* [TASK OBJECTIVE]: For each line in the records that contains "returns", make a copy.

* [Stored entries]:
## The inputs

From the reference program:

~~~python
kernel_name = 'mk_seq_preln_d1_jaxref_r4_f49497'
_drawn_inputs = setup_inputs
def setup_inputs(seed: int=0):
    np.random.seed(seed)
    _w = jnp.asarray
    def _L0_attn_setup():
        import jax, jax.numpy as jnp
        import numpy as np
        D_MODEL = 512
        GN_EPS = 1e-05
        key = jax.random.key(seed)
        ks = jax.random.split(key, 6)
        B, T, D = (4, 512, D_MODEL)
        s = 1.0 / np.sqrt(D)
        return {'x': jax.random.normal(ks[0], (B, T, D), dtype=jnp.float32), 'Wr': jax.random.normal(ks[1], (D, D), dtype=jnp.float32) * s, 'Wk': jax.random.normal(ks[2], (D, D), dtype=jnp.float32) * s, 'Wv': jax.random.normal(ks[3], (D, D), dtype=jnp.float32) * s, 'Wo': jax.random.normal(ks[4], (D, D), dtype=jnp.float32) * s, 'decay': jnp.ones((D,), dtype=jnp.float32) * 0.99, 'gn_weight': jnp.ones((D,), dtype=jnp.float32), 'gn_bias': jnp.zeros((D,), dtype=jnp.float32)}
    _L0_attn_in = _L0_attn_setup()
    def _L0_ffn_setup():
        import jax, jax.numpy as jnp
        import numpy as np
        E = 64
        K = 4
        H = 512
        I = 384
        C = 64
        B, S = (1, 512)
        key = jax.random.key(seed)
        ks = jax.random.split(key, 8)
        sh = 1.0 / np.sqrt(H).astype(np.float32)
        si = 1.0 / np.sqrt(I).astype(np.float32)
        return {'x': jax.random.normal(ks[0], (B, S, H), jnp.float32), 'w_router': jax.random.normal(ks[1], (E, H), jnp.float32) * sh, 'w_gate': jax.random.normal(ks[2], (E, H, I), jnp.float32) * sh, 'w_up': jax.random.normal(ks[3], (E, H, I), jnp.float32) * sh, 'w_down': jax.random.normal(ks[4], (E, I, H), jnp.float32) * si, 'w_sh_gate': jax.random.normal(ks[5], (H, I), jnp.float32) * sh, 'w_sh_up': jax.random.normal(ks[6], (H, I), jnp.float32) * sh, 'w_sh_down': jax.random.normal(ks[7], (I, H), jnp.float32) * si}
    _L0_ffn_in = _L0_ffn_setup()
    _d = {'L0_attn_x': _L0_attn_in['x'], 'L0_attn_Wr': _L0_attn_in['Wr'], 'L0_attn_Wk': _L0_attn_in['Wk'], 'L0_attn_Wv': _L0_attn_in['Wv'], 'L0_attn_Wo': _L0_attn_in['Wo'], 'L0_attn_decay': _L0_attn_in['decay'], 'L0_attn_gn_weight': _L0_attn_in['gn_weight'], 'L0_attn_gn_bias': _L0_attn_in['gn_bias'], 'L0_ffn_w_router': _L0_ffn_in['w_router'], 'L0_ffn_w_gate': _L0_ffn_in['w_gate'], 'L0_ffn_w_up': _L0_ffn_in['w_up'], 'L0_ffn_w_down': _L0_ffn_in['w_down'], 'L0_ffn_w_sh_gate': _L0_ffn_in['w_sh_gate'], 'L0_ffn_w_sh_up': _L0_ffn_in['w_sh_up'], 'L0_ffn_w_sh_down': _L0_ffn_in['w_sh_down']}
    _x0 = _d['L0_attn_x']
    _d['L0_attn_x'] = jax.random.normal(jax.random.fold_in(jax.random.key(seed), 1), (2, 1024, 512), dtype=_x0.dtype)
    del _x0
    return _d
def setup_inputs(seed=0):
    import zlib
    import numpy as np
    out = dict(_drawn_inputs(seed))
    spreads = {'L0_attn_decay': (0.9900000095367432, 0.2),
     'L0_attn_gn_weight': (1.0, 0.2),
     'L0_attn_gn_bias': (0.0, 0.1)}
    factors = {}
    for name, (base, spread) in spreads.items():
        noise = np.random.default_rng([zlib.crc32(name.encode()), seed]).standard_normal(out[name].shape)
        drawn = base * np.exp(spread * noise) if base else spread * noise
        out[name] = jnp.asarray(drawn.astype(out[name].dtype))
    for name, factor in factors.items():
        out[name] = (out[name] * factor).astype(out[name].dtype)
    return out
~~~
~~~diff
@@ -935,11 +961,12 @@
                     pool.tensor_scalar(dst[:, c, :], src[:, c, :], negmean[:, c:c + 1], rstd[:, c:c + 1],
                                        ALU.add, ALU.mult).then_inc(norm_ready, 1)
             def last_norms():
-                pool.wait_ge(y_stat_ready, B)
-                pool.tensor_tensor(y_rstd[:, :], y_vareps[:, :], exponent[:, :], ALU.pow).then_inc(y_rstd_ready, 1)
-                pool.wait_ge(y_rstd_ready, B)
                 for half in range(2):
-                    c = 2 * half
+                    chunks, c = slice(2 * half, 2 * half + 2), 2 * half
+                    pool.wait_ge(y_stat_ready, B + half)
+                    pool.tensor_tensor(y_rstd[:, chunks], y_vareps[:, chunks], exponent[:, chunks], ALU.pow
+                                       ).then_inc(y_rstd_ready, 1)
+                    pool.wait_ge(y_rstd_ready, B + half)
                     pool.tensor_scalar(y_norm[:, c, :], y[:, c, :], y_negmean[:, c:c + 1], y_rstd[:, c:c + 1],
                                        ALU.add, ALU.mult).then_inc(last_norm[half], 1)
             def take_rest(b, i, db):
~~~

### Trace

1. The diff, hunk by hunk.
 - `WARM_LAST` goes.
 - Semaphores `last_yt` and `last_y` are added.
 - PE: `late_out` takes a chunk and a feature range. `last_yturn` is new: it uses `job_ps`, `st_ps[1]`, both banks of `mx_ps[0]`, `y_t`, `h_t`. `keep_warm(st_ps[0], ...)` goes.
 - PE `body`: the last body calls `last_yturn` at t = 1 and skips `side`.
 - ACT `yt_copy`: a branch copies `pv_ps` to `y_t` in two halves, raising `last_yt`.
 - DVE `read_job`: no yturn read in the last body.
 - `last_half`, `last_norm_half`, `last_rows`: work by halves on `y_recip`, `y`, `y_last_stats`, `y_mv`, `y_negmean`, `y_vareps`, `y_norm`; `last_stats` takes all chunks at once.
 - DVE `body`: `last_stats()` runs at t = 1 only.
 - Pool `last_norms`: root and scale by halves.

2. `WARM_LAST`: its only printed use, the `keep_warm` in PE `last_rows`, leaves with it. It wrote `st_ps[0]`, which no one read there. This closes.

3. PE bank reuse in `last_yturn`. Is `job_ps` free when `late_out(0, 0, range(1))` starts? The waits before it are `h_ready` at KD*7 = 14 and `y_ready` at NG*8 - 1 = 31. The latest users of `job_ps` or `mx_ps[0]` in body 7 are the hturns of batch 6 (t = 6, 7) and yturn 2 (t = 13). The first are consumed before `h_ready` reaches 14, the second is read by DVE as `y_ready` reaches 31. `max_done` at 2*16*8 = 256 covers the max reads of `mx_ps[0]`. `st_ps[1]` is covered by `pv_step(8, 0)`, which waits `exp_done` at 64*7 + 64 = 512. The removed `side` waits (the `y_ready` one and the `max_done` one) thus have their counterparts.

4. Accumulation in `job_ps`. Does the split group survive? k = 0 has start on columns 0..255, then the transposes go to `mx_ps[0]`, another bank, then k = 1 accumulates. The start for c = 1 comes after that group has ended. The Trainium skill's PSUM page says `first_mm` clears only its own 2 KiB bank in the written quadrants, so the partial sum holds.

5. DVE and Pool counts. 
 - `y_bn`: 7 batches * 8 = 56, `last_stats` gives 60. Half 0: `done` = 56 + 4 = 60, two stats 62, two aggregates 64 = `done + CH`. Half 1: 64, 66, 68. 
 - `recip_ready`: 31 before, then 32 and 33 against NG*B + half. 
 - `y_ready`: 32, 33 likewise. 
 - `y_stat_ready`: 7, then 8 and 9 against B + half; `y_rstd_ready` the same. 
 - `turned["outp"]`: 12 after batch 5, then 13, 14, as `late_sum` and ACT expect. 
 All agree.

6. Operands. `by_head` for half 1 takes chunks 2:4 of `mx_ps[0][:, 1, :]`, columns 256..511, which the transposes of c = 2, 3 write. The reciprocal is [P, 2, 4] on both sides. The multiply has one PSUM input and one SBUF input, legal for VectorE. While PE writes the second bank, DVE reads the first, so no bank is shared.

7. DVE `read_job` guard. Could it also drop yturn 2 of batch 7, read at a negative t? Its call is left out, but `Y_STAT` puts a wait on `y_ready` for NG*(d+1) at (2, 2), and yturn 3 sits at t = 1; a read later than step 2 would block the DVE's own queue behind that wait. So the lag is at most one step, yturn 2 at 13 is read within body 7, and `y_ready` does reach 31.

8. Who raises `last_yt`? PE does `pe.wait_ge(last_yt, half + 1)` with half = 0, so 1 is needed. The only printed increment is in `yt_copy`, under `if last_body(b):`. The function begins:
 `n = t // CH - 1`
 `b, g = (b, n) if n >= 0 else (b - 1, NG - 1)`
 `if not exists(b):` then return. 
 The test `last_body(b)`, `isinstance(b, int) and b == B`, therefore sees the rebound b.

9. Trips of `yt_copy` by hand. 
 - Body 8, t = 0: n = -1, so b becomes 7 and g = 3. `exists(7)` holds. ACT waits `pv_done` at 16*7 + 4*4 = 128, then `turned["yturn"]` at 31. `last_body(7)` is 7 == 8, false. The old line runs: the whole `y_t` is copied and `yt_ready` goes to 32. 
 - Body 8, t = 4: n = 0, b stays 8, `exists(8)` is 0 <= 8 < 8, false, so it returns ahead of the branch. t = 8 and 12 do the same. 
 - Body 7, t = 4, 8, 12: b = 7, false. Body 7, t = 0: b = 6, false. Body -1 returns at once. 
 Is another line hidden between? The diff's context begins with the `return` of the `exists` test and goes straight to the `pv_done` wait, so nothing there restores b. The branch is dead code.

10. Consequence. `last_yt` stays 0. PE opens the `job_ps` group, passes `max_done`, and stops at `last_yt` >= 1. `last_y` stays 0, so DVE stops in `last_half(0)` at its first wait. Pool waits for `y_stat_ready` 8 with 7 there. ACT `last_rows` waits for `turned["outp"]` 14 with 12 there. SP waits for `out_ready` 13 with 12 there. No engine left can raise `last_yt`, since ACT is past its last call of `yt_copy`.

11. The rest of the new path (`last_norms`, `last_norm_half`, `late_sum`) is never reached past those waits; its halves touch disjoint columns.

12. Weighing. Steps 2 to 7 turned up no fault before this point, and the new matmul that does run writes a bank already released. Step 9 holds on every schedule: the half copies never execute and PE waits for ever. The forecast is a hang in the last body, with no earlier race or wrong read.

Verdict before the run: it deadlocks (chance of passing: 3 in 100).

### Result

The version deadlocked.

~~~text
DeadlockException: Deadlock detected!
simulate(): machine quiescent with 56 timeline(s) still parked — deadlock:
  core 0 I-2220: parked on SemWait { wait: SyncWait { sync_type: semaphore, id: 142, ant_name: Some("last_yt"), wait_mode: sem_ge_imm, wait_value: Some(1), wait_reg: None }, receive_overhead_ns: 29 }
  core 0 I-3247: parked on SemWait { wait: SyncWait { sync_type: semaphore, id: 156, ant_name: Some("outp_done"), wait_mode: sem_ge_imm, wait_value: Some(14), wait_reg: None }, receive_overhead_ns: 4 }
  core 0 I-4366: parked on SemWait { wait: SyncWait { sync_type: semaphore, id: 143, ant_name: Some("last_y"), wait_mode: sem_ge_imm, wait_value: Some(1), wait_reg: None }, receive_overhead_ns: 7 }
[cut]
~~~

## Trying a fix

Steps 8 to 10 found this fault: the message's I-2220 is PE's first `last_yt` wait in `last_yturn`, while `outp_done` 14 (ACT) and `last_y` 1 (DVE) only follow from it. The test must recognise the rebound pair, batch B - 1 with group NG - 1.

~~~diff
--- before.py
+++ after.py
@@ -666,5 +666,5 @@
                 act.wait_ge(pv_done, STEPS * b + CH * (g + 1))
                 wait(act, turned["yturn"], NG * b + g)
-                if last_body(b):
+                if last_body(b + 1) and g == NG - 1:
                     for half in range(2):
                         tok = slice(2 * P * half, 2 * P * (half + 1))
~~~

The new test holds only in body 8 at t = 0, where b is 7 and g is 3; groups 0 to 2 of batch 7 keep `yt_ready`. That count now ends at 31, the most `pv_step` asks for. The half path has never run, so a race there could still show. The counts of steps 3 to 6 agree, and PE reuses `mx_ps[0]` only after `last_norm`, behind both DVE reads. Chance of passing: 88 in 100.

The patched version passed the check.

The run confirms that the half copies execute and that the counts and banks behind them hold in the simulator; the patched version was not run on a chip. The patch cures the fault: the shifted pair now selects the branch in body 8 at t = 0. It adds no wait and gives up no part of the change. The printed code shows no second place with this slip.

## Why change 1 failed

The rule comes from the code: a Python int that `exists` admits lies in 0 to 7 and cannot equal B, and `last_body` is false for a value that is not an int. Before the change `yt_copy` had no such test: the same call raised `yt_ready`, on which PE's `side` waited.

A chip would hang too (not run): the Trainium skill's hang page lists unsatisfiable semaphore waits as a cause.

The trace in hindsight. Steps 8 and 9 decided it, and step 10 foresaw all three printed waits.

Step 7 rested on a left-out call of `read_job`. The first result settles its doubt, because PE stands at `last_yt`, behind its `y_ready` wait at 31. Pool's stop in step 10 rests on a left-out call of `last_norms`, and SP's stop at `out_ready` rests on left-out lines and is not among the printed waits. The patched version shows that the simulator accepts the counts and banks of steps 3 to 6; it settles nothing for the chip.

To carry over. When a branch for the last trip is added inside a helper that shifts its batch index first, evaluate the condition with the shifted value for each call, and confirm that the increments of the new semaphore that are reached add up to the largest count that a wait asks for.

* [WORKED SOLUTION]:
 - Body 8, t = 4: n = 0, b stays 8, `exists(8)` is 0 <= 8 < 8, false, so it returns ahead of the branch. t = 8 and 12 do the same. 
 - Body 7, t = 4, 8, 12: b = 7, false. Body 7, t = 0: b = 6, false. Body -1 returns at once. 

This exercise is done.